Eugene Franklin

Cover Letter Beta Test #(God Knows)

Sunday, October 4, 2020

Dear Sir or Madam,

Years ago, I created a utilitarian document titled Application Info. because job applications ask for the kind of information I can’t possibly recall in detail. Life has not been simple enough to recite my escapades from memory. The document lists places I’ve lived, schools I’ve attended, and work experiences. It tells me I’ve lived in ten different homes, moved eleven times (having returned to one address), attended nine schools, and held fourteen jobs. I’m thirty-six years old.

The unending quest for fulfilling employment necessitates such a document, and it causes me to circle the question of whether there’s something wrong with me. I dislike this mode of thought because I’ve decided that the premise– that there’s a standard of behavior that qualifies as normal– is unfounded. The human brain is too complicated a mechanism to be precisely categorized as normal and abnormal or healthy and unhealthy. We can only make guesses in these directions. A person deeply troubled by one set of circumstances adapts perfectly to another.

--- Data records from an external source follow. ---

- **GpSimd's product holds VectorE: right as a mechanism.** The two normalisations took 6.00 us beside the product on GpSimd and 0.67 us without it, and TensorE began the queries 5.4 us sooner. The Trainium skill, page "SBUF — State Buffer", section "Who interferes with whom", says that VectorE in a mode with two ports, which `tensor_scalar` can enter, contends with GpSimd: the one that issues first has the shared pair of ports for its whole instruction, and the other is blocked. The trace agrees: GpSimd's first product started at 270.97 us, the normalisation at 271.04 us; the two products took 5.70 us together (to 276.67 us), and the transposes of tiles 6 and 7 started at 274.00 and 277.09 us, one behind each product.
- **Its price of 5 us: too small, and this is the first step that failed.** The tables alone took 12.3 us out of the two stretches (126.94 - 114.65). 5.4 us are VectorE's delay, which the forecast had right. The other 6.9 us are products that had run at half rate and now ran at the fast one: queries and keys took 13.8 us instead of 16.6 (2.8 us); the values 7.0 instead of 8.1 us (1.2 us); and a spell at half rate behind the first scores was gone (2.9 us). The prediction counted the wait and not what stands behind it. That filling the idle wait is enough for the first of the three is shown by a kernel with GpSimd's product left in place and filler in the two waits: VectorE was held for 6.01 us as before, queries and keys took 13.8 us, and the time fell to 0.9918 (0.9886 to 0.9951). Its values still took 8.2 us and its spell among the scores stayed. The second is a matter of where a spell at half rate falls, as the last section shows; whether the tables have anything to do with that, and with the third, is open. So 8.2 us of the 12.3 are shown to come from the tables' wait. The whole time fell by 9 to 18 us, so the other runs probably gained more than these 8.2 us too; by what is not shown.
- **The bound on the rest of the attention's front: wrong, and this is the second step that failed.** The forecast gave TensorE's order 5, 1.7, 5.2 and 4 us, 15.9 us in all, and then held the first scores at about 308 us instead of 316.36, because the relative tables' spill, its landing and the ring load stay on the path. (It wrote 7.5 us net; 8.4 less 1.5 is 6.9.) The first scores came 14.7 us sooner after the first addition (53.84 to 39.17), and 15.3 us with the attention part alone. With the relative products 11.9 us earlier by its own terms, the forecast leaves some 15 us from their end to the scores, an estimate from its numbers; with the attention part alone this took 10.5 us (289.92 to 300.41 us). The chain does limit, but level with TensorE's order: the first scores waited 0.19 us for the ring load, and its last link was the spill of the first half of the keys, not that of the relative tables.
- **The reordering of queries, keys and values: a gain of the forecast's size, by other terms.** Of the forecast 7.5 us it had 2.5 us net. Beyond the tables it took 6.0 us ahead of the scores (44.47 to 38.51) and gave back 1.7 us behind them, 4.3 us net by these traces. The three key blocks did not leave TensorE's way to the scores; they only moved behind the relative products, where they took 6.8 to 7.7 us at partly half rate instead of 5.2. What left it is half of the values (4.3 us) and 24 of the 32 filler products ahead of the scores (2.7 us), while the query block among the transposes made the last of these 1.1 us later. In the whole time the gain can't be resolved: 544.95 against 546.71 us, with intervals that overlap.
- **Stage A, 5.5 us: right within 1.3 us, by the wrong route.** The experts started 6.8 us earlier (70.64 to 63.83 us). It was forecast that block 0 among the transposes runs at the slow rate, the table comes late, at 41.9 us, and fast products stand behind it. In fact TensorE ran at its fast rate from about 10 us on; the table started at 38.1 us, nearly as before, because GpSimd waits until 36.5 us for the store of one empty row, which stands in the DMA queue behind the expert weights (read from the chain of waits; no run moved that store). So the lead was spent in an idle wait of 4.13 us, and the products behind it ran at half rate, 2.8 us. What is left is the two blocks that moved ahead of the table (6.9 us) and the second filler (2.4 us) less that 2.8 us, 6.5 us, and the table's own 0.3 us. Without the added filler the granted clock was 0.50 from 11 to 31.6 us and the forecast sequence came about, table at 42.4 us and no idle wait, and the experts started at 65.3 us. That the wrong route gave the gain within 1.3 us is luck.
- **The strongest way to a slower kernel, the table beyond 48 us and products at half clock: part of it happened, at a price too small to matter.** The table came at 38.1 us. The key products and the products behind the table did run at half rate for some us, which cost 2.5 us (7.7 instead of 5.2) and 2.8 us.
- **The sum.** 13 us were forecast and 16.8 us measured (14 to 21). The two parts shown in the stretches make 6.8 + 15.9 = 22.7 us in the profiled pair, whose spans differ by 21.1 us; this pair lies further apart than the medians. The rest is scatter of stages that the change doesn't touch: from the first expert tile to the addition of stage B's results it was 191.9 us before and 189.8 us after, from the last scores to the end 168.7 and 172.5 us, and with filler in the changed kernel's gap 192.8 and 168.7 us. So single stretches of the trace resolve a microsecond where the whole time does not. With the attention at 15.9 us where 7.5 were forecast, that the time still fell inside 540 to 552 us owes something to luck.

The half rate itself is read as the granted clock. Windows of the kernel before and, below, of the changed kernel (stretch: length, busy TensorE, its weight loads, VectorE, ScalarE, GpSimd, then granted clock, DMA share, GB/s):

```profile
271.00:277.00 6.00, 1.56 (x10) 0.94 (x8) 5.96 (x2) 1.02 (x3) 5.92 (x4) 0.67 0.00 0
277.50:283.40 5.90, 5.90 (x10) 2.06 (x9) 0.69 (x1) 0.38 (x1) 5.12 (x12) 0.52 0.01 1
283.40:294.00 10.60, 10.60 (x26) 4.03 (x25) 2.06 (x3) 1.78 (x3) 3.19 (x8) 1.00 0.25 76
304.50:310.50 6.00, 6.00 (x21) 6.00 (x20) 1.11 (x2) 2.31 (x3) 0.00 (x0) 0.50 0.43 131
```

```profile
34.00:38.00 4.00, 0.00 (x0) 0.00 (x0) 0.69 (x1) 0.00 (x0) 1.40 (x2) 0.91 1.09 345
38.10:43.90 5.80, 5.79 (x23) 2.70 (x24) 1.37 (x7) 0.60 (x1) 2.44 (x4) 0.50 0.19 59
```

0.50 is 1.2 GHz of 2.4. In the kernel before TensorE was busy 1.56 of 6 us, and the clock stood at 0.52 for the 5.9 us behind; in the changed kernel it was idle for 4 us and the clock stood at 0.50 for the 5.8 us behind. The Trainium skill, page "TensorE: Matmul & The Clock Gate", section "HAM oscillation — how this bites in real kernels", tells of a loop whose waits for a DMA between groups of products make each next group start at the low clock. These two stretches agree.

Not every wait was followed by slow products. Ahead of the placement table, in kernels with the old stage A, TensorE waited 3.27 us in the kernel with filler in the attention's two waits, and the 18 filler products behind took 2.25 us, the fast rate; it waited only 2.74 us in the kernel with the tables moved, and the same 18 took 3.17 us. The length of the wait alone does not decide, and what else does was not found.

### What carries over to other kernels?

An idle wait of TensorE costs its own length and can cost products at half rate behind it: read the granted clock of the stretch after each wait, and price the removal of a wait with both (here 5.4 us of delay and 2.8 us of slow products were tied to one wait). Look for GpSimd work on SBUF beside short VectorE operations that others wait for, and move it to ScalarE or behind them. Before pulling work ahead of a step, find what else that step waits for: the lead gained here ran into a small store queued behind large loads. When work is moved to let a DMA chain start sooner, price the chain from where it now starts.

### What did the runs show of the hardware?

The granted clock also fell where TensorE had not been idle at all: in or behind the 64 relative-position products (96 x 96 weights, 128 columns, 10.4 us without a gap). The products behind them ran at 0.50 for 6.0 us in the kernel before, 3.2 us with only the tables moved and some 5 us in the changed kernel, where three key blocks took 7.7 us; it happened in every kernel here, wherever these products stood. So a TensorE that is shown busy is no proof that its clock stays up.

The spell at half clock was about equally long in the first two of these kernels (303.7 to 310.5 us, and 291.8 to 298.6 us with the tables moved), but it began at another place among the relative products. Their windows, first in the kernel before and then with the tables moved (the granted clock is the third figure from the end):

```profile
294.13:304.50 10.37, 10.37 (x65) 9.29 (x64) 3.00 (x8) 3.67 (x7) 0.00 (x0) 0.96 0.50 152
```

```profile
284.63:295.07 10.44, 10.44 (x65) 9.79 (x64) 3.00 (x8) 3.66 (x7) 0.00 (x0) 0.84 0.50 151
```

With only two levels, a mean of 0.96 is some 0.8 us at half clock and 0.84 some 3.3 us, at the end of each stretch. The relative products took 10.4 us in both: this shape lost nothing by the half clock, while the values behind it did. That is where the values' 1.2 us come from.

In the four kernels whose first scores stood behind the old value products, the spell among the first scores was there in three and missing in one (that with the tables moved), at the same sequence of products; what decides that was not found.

But most people don’t accept this. Eccentrics have always been viewed with scorn. The people who review my job history harbor this same tendency to see my past as a sign that I need to be fixed. No thirty-six-year-old should have fourteen jobs under his belt resulting in an average of 1.28 years spent at each. There’s obviously a problem there. Why should they invest in bringing someone like that onboard? And the more I move around, the worse it looks. My lily pads are running out.

I’ve never been fired, though I’ve come close once or twice. In fact, I’ve always been exemplary in attendance, punctuality, diligence, and productivity. I often get promoted shortly after starting somewhere. I’ve also never been laid off. I left every one of my jobs of my own volition.

Each experience has been different, but by the time I leave, I usually have at least three or four compelling reasons to go. Now, as I step back, I look for a common theme so I can break the habit. Why can’t I tolerate a job for any longer than my maximum stint of four years?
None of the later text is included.